■ **Records**
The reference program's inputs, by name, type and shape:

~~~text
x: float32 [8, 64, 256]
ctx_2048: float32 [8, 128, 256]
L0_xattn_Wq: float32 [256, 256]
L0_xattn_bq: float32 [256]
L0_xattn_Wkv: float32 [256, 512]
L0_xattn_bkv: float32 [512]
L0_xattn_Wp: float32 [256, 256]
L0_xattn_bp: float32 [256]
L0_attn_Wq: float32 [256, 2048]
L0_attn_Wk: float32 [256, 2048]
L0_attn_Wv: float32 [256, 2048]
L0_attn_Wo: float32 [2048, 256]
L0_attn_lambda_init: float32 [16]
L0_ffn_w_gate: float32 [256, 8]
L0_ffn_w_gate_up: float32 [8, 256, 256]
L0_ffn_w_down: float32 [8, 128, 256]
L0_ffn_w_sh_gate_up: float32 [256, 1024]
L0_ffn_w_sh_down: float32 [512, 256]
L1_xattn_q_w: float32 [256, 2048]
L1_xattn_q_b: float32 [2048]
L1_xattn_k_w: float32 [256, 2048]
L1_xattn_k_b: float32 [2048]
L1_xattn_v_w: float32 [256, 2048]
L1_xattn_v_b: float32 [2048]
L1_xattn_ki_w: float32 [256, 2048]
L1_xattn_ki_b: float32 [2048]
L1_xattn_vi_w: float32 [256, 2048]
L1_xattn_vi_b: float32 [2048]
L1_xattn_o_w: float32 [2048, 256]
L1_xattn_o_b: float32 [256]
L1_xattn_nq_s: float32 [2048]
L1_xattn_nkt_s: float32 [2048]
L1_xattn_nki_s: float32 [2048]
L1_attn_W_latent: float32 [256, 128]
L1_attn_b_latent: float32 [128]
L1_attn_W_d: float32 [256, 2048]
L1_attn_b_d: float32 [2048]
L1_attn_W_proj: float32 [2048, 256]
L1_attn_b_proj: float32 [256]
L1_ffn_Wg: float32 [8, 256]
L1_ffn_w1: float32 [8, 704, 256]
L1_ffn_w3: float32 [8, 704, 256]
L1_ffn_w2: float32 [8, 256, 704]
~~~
...
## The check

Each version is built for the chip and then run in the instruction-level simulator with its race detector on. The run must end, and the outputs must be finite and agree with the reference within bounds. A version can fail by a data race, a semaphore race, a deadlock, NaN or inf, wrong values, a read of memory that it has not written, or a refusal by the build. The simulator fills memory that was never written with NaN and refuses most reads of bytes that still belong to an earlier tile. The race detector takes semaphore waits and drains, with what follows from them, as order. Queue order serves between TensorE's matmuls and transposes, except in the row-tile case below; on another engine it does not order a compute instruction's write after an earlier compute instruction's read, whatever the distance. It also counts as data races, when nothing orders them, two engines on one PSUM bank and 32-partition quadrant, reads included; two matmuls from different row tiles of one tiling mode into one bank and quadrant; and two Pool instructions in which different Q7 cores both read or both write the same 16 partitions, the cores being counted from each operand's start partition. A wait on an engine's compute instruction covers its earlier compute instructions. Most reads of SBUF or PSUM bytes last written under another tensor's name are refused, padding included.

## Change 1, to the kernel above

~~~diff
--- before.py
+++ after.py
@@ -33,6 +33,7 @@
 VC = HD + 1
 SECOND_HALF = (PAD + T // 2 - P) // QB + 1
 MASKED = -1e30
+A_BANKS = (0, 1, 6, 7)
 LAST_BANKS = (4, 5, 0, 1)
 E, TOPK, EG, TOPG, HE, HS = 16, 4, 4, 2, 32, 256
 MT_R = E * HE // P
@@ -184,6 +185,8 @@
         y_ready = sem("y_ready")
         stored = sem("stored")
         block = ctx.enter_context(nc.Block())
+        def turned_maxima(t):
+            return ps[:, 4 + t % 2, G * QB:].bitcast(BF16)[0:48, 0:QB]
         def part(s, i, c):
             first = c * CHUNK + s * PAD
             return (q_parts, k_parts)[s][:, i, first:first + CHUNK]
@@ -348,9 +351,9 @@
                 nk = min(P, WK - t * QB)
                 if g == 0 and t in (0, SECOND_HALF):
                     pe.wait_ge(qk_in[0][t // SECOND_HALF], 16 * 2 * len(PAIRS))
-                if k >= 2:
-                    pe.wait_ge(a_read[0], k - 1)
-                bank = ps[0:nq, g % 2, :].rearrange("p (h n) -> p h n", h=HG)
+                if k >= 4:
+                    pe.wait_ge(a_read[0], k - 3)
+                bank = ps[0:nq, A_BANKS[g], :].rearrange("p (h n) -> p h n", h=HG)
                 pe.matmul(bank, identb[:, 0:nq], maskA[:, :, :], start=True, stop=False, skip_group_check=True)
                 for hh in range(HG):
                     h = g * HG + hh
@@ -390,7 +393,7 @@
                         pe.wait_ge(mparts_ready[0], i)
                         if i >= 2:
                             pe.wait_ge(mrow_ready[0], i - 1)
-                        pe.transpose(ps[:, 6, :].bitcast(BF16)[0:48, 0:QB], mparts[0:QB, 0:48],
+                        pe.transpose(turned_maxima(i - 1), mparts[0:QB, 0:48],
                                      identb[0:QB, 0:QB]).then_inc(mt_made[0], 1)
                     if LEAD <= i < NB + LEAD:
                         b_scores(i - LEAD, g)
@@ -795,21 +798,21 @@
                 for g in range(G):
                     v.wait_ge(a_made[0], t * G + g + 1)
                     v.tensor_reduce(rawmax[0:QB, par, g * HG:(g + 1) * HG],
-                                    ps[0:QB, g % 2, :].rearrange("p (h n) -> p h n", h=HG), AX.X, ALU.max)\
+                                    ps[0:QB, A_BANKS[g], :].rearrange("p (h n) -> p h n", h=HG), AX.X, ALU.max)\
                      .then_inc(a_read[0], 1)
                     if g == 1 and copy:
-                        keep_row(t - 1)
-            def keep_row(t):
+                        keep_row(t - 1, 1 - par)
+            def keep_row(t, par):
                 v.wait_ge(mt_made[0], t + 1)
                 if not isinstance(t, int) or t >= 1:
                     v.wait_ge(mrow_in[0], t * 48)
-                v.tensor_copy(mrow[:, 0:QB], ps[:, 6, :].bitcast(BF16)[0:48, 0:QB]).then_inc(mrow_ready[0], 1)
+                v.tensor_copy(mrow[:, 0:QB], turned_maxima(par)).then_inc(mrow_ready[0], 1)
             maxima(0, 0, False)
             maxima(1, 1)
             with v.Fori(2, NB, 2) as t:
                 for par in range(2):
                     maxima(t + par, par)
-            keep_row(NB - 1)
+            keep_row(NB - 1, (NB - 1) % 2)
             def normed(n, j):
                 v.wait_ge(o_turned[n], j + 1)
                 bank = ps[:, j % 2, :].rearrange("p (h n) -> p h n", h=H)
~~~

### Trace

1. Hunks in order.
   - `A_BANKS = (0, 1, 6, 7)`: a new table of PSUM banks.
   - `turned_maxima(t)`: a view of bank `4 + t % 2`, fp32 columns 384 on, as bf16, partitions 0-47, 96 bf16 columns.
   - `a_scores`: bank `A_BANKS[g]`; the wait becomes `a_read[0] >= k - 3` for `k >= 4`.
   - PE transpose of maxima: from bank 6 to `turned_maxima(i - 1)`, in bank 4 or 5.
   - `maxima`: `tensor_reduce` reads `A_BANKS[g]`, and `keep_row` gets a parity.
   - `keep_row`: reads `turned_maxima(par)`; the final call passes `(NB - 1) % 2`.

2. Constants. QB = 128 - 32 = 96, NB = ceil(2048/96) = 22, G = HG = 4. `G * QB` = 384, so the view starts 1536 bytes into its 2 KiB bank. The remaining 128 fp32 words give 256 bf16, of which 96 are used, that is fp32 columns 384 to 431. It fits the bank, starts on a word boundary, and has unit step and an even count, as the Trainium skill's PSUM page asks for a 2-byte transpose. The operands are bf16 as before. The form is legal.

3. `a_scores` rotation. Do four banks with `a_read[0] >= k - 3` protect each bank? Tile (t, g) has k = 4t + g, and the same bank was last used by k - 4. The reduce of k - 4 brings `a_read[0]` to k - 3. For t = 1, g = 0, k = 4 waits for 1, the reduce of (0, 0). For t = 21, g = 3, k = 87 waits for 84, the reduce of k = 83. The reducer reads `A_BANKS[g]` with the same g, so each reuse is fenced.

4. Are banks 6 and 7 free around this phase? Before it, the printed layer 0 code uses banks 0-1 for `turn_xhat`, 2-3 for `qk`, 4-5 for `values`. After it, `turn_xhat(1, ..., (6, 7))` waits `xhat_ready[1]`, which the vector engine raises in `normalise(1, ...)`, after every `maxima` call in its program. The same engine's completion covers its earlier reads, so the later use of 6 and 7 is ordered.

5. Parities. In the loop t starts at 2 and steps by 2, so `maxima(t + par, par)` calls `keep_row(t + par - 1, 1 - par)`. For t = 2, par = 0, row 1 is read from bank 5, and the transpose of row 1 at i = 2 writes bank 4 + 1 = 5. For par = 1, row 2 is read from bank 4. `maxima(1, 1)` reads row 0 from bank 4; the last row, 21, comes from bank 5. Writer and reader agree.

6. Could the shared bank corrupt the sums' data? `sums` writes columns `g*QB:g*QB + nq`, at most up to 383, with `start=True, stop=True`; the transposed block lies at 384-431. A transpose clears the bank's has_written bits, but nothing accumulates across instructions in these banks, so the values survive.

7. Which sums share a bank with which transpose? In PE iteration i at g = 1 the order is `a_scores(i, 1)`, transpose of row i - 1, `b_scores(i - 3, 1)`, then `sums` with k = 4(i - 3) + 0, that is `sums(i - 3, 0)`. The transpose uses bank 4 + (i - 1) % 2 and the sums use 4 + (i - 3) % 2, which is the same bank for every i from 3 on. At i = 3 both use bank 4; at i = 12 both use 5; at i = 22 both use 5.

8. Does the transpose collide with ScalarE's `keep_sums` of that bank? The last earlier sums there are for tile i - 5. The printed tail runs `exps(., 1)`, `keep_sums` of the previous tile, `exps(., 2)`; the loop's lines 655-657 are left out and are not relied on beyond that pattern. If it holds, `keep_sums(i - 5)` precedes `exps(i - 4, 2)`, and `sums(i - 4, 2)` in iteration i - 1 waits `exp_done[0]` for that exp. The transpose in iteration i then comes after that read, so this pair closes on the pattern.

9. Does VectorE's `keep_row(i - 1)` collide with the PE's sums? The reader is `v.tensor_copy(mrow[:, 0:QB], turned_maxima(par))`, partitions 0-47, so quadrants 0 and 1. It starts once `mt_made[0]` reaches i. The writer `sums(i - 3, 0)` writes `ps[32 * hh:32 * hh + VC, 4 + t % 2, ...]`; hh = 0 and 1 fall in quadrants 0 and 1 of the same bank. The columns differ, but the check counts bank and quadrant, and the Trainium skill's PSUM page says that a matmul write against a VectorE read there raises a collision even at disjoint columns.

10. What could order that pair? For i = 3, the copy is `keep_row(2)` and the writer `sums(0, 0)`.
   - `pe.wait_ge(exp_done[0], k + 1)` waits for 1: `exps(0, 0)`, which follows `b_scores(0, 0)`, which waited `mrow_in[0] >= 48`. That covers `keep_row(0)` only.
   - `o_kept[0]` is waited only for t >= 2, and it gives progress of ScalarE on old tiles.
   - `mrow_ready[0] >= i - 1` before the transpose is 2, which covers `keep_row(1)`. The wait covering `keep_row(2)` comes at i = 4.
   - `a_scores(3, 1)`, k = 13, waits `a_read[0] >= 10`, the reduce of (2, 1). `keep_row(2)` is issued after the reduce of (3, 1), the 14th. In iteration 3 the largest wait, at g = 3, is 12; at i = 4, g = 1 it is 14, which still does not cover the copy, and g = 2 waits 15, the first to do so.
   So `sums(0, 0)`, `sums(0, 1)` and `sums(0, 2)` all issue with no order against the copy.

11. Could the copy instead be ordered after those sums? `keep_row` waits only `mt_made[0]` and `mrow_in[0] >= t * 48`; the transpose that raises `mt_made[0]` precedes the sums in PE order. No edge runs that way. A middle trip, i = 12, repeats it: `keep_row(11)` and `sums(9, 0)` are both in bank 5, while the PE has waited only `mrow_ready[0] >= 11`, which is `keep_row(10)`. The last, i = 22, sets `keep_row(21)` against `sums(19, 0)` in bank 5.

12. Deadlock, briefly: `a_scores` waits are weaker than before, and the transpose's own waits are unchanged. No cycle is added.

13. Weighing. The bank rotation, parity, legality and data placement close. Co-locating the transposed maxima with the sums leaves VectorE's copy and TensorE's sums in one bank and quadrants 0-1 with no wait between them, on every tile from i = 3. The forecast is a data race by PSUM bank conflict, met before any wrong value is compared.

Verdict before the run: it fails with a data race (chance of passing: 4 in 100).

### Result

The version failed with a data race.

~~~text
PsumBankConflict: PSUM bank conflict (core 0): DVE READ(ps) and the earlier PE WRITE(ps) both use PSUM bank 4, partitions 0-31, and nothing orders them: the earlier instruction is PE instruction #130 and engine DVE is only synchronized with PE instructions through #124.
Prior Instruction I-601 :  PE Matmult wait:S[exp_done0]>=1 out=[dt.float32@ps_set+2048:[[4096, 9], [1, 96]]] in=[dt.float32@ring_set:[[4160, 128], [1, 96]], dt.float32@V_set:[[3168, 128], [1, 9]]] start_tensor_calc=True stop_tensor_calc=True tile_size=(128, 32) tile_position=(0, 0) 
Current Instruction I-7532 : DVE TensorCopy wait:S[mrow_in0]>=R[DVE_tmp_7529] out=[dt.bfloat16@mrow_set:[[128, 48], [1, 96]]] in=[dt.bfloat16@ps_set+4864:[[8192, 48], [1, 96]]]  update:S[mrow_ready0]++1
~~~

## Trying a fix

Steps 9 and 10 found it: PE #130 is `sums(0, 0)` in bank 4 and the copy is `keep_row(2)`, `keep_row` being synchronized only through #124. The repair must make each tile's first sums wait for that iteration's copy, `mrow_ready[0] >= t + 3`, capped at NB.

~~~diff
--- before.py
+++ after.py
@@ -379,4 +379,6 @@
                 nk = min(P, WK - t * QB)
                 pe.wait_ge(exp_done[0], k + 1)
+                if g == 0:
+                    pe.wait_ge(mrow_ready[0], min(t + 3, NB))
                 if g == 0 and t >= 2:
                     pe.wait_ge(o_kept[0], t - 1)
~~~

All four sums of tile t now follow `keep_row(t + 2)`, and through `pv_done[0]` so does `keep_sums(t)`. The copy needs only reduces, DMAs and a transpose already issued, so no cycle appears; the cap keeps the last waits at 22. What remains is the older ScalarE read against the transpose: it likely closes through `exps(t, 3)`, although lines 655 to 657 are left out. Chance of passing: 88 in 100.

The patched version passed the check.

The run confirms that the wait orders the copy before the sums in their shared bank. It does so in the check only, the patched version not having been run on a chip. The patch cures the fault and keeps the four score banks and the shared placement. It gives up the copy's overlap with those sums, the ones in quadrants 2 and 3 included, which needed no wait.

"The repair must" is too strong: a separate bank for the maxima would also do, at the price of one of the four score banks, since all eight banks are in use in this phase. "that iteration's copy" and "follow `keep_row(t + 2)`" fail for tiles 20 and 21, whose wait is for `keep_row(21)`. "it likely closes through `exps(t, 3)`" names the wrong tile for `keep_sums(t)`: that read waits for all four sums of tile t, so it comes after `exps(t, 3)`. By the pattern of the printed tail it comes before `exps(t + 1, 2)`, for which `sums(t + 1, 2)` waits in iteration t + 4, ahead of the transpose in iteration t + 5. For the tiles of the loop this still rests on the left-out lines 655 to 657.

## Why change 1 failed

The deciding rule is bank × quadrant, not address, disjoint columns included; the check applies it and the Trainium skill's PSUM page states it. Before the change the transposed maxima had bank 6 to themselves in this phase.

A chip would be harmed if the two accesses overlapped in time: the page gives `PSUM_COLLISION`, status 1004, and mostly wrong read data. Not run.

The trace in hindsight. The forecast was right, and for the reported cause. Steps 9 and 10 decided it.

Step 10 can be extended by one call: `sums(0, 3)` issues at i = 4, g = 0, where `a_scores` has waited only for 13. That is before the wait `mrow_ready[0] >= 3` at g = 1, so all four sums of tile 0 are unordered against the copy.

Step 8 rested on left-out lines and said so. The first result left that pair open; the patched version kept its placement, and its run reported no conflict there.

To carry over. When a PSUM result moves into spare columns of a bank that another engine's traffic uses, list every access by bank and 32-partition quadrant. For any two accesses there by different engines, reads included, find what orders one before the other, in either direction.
---
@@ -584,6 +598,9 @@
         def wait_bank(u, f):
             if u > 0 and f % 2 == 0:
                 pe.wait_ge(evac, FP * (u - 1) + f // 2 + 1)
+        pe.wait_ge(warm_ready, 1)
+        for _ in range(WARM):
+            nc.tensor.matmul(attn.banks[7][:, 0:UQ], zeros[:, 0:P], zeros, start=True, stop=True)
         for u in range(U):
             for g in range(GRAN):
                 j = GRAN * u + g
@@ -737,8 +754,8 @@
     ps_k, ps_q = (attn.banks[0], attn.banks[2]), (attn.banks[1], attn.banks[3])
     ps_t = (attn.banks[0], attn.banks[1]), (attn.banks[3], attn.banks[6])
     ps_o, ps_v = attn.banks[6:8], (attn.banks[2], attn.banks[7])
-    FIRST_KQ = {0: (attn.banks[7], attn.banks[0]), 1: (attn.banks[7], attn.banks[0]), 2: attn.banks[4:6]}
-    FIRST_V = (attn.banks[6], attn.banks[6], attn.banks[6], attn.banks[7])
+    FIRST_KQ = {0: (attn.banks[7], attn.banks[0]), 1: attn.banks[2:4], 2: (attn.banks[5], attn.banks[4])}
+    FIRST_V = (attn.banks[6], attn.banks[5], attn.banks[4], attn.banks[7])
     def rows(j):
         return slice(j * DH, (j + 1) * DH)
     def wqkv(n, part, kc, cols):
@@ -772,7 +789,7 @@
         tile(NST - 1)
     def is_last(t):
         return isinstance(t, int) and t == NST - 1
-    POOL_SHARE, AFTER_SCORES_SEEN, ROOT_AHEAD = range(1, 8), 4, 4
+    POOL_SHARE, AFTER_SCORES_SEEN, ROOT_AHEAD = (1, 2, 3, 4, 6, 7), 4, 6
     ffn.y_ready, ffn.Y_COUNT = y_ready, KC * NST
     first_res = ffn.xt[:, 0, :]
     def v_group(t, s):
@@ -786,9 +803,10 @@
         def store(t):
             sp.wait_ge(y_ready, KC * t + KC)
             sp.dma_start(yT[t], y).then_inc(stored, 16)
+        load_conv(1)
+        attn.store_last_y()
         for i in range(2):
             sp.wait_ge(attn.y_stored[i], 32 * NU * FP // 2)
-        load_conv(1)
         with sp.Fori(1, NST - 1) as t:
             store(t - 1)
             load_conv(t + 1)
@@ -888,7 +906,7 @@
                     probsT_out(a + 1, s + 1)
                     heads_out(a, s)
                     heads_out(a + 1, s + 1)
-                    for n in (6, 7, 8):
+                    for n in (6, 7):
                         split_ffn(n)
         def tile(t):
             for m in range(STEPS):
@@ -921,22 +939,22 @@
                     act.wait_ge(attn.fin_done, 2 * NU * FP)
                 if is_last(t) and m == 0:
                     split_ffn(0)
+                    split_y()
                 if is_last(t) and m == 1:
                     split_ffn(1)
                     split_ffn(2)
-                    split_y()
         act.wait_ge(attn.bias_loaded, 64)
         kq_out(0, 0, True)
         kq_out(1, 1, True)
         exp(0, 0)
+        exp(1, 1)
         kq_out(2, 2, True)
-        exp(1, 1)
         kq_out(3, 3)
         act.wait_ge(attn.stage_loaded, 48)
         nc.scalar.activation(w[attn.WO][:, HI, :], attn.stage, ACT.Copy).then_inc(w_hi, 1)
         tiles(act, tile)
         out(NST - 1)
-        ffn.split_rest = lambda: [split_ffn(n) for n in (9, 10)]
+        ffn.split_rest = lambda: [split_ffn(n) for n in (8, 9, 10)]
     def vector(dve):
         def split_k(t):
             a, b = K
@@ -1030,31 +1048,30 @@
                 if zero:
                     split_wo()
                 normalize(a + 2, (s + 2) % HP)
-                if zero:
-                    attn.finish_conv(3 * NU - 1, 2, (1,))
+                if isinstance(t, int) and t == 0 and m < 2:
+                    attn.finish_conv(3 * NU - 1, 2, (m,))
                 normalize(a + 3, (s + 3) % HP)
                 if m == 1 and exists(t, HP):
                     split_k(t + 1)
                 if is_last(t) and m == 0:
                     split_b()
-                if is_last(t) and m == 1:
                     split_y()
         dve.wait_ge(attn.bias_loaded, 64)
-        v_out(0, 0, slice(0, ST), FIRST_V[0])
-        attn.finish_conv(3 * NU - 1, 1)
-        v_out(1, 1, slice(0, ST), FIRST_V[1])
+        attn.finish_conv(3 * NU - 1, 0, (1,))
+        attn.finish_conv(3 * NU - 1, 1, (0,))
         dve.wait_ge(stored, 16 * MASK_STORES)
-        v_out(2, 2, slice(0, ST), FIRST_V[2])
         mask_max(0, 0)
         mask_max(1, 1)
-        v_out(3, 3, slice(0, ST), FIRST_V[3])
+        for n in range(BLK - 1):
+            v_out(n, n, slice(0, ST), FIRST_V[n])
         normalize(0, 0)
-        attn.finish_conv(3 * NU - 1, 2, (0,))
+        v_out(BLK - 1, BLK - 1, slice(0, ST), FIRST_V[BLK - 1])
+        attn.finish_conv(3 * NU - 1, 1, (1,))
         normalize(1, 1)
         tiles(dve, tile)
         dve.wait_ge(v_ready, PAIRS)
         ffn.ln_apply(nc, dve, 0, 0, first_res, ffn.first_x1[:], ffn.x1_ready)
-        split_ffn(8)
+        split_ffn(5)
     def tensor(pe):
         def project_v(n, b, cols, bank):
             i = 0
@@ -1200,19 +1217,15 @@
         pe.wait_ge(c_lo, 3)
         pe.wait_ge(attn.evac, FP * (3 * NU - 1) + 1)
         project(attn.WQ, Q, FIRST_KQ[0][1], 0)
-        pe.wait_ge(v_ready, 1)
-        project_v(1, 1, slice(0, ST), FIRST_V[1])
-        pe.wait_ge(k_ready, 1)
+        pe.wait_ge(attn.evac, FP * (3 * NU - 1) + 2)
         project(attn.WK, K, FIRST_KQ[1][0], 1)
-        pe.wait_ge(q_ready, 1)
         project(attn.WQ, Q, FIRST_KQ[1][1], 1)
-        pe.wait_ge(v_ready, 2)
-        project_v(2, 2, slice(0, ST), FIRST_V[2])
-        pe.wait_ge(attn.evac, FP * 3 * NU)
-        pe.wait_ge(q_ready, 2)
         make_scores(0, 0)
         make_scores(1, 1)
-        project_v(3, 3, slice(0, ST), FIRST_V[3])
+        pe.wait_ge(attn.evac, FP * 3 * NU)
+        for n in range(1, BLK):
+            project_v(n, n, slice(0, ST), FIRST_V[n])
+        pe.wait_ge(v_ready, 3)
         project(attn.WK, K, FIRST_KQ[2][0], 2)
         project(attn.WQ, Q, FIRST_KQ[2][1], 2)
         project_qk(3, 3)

■ **Problem to solve**
Show all lines from the records above where the word "False" occurs.

■ **Output of the exercise**
                 pe.matmul(bank, identb[:, 0:nq], maskA[:, :, :], start=True, stop=False, skip_group_check=True)
             maxima(0, 0, False)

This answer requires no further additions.